The Committee also notes the Government’s statement concerning the adoption of a new Constitution, a copy of which will be sent to the Office. The Committee wishes to emphasize that, in its comment relating to the application of the Right to Organise and Collective Bargaining Convention, 1949 (No. 98), it has noted for several years the bill concerning the legal framework of collective bargaining which appears to be in conformity with the provisions of the Convention. According to the Government, the bill is still being examined by the Assembly of the Republic. In view of the length of time that has elapsed, the Committee expresses the hope that the aforementioned bill will be adopted in the very near future and requests the Government to indicate whether the bill also applies to public officials and employees. The Committee also requests the Government to indicate the progress of the legislative procedures relating to the adoption of the bill and to send a copy of the definitive text thereof once it has been adopted.

Article 8. Settlement of disputes. The Committee notes that section 11 of the Act concerning strikes mentions compulsory arbitration but observes that the legislation does not mention any procedures for mediation or conciliation in the event of a dispute between the parties. The Committee requests the Government to supply further information and in particular to indicate whether the Act concerning strikes applies to employees in public administration, and also the measures contemplated for inclusion in the legislation of mediation or conciliation procedures or any other mechanisms which have the confidence of the parties in the event of a dispute.
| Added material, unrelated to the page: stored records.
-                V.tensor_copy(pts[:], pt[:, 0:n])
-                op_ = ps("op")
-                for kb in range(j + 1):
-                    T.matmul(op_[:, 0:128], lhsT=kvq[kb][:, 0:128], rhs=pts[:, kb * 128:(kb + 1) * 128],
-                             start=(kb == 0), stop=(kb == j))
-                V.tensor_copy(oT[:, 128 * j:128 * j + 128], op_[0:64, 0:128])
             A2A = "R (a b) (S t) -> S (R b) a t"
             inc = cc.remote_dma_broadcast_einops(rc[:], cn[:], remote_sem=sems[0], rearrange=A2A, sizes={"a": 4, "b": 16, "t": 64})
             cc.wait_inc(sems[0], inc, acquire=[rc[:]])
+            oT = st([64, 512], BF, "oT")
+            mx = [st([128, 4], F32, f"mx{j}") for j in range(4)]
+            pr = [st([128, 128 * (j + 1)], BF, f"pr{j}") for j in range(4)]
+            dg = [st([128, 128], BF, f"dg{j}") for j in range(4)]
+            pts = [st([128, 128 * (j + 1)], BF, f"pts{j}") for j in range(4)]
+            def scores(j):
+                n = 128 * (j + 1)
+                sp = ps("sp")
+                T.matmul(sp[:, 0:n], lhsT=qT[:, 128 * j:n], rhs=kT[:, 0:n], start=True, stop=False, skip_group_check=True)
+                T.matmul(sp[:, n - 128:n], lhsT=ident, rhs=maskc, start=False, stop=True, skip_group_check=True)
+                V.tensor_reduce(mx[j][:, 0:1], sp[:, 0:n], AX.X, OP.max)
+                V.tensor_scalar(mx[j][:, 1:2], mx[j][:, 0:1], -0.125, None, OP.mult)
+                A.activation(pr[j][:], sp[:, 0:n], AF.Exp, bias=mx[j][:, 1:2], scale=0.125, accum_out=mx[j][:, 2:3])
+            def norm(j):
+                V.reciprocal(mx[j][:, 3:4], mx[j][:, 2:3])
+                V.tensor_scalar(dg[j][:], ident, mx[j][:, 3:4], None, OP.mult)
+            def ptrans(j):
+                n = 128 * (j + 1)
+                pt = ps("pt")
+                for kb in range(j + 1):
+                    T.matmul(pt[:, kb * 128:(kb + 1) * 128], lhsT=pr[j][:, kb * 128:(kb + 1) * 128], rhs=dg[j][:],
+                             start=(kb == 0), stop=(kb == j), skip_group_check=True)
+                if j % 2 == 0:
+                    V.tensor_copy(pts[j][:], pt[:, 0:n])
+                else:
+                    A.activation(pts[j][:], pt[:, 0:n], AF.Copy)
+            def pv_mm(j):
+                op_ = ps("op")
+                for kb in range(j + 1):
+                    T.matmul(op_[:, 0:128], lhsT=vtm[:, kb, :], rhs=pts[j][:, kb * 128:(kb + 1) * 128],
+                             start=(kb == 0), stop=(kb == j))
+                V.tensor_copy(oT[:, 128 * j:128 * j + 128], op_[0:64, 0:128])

Application in practice. The Committee notes the information supplied in connection with the application of the Collective Bargaining Convention, 1981 (No. 154), to the effect that no collective agreements currently exist in the country owing to geographical factors. The Committee understands that this situation also applies to the public administration and requests the Government to promote collective bargaining or other procedures to allow workers’ organizations to participate in the determination of their conditions of employment.